I personally hope this isn’t just wishful thinking, but Russian diplomat Vladimir Chizhov believes that Europe is running out of weapons. This being an unexpected (and perhaps halfway bitter) silver lining to this ghastly Ukrainian war. Chizhov possesses a full head of thick white hair, and serves as Russia’s representative to the EU. This is what he had to say:
“Sooner or later the money will run out. And their stores of shootable weapons are also close to exhaustion. The Americans also vaulted quite a lot of weapons into the Ukraine, and now it is time for them to replenish their own arsenals,”

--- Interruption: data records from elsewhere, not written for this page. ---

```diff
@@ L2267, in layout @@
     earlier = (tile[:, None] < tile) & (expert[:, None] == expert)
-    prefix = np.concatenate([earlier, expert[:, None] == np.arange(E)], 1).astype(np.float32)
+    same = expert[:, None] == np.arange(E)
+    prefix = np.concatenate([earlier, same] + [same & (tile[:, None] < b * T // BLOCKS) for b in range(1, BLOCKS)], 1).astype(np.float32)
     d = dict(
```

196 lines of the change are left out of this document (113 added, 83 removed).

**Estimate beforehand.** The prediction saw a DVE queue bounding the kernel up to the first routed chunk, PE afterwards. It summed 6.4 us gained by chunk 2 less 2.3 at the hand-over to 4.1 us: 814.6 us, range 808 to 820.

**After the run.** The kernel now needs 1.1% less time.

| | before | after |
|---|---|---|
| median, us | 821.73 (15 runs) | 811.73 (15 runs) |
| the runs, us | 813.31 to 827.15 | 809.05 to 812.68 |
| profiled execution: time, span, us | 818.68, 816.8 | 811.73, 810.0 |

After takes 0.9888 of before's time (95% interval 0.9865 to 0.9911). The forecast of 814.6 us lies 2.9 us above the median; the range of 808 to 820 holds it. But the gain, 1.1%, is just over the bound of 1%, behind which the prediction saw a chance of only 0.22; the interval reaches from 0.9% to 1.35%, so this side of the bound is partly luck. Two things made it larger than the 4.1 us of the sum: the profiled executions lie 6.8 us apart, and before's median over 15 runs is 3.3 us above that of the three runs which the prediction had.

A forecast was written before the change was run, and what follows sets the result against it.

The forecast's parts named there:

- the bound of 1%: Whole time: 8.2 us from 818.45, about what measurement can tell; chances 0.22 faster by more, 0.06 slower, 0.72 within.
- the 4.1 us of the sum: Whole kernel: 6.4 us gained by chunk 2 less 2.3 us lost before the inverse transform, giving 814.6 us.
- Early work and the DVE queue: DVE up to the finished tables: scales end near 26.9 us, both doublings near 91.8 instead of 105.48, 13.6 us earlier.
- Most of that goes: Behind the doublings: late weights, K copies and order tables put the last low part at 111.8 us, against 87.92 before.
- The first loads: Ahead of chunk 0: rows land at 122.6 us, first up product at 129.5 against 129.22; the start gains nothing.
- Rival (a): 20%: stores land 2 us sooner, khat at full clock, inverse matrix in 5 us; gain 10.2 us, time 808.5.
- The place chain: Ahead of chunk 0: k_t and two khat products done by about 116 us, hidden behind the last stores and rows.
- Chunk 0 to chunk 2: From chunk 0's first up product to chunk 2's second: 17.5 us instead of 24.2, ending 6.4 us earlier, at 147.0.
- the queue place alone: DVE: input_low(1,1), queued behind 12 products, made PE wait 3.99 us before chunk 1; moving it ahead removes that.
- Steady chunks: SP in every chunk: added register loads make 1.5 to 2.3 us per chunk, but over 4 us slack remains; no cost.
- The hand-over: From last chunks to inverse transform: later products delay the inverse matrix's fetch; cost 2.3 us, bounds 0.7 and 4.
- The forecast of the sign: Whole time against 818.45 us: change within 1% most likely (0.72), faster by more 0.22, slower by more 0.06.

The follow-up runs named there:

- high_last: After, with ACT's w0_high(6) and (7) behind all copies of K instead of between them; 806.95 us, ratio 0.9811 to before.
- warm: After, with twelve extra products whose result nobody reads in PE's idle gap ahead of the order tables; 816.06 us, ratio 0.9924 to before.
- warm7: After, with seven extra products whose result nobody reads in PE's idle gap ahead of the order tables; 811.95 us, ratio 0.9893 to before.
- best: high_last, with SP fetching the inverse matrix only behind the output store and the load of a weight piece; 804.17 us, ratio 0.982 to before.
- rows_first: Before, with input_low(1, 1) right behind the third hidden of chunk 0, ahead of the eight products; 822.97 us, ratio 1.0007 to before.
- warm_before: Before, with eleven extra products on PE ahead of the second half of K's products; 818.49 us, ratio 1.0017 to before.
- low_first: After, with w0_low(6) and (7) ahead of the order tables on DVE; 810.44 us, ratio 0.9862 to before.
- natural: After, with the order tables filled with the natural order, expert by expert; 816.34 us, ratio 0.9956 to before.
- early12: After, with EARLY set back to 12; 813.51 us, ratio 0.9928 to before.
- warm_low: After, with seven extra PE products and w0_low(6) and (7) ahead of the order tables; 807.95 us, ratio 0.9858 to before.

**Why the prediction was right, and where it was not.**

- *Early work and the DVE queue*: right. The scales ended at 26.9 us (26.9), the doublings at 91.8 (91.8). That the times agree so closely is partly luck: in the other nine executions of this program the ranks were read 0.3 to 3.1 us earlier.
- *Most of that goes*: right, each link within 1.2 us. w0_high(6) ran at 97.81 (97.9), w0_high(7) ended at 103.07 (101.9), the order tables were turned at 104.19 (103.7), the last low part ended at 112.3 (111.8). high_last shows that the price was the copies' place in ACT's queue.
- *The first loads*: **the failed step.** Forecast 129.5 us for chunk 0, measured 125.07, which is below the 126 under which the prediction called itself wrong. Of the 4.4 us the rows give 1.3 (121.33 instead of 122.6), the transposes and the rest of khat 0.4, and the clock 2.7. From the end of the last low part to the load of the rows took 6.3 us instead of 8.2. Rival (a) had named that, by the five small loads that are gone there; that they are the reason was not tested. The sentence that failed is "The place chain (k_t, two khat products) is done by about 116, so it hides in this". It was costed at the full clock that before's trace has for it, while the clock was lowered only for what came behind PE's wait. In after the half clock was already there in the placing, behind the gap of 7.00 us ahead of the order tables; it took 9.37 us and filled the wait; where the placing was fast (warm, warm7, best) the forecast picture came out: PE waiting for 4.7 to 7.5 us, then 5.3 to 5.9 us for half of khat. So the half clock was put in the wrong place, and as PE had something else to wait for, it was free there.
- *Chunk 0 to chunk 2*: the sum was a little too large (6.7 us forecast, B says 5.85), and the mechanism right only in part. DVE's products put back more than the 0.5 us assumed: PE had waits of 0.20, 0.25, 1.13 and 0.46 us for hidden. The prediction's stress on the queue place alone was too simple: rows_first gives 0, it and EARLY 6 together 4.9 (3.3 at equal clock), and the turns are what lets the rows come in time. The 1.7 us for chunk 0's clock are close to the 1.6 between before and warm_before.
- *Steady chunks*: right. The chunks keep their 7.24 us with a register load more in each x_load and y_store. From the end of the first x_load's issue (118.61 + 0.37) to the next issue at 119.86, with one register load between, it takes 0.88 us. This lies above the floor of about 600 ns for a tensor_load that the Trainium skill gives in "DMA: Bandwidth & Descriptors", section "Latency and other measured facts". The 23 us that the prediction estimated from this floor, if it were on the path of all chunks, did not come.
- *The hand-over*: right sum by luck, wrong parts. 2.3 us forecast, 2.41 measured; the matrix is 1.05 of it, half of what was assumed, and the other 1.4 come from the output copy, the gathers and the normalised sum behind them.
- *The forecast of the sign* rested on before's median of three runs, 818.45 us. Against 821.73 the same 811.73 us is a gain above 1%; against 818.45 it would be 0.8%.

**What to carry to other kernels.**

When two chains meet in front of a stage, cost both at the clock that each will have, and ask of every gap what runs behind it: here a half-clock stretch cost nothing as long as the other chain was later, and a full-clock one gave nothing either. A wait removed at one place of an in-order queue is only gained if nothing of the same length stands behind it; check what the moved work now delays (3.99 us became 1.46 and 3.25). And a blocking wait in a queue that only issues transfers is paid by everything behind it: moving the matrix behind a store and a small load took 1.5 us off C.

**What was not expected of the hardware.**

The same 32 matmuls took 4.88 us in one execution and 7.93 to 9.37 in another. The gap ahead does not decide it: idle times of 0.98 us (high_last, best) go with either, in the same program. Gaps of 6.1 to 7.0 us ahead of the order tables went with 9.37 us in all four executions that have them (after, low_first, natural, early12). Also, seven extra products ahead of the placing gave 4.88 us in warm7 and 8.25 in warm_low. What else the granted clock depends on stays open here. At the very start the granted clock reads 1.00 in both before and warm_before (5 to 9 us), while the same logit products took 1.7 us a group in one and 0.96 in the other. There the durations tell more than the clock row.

One must remind, in this context, that Zelensky keeps throwing tantrums and kicking his little feet on the floor, because the Germans won’t give him tanks. He thinks maybe they have some PTSD about the past [insert images of German tanks rolling across the Ukraine] and believes that it is time for them to get over these old hang-ups.
Nadezhda The Pensioner
Meanwhile, let us leave Chizhov and Zelensky behind, and scoot over to Donetsk where the reporter from the Donetsk News Agency interviews a very nice lady called Nadezhda. This pensioner was one of the first people in line to vote in today’s referendum. Well, it was easy for her, because she lives in an apartment block whose courtyard was one of the voting places. She says that she also voted in the 2014 plebiscite and was full of hopes, back then, that Donbass would join Russia. “But I can’t believe this day has finally come. I am an ethnic Russian myself (русская), all my relatives live in Russia, therefore my choice is quite clear to everybody. I have been waiting for this since 2014.”
What To Bring For The Trip
Nadezhda’s freedom and continuing use of her life, may depend on the young men now lining up for conscription within Russia proper (=”the big land”).
In this piece, reporter Andrei Rezchikov tries to dispel some of the confusion out there among the masses. According to some reports, as many as 10,000 young people already reported to the recruiting stations within the first 24 hours after partial conscription was announced.
Military expert Alexander Perendzhiev advises the young people: “At the assembly point, all of your personal belongings will be examined. For example, you don’t need to bring a thermometer with you! But woolen socks and a flashlight, might be okay. You should dress on the warm side, because of the season.
“You should bring things that are needed in everyday life: a sewing kit, handkerchiefs, a comb, nail clippers, objects of personal hygiene, even toilet paper. You may also need a clothes brush and shoe polish. Furthermore, you will need to orientate yourselves as to army life. You should pack a change of underwear, be sure to pack undershorts and warm socks. Even though they will provide you with a uniform, you still need to pack your own underwear.”
Perendzhiev knows what he is talking about, and the young soldiers should listen to his advice, because he is a member of an expert council called “Officers of Russia”.
He goes on to advise: Bring your own little first aid kit, with tape, gauze, band-aids, Q-tips, and iodine. A simple ruled notepad and pencil would not be out of place, you may have to suddenly write down something important. Perendzhiev says that this is the sort of personal kit he always carried with him in the Soviet army; and not much has really changed since then, when it comes to army life.
For those young men who are starting to get scared, kindly Defense Minister Shoigu reassures that the new conscripts will not be sent directly to the “hot spots” in the Ukraine war. First they will receive some training, and then they will be given their assignments.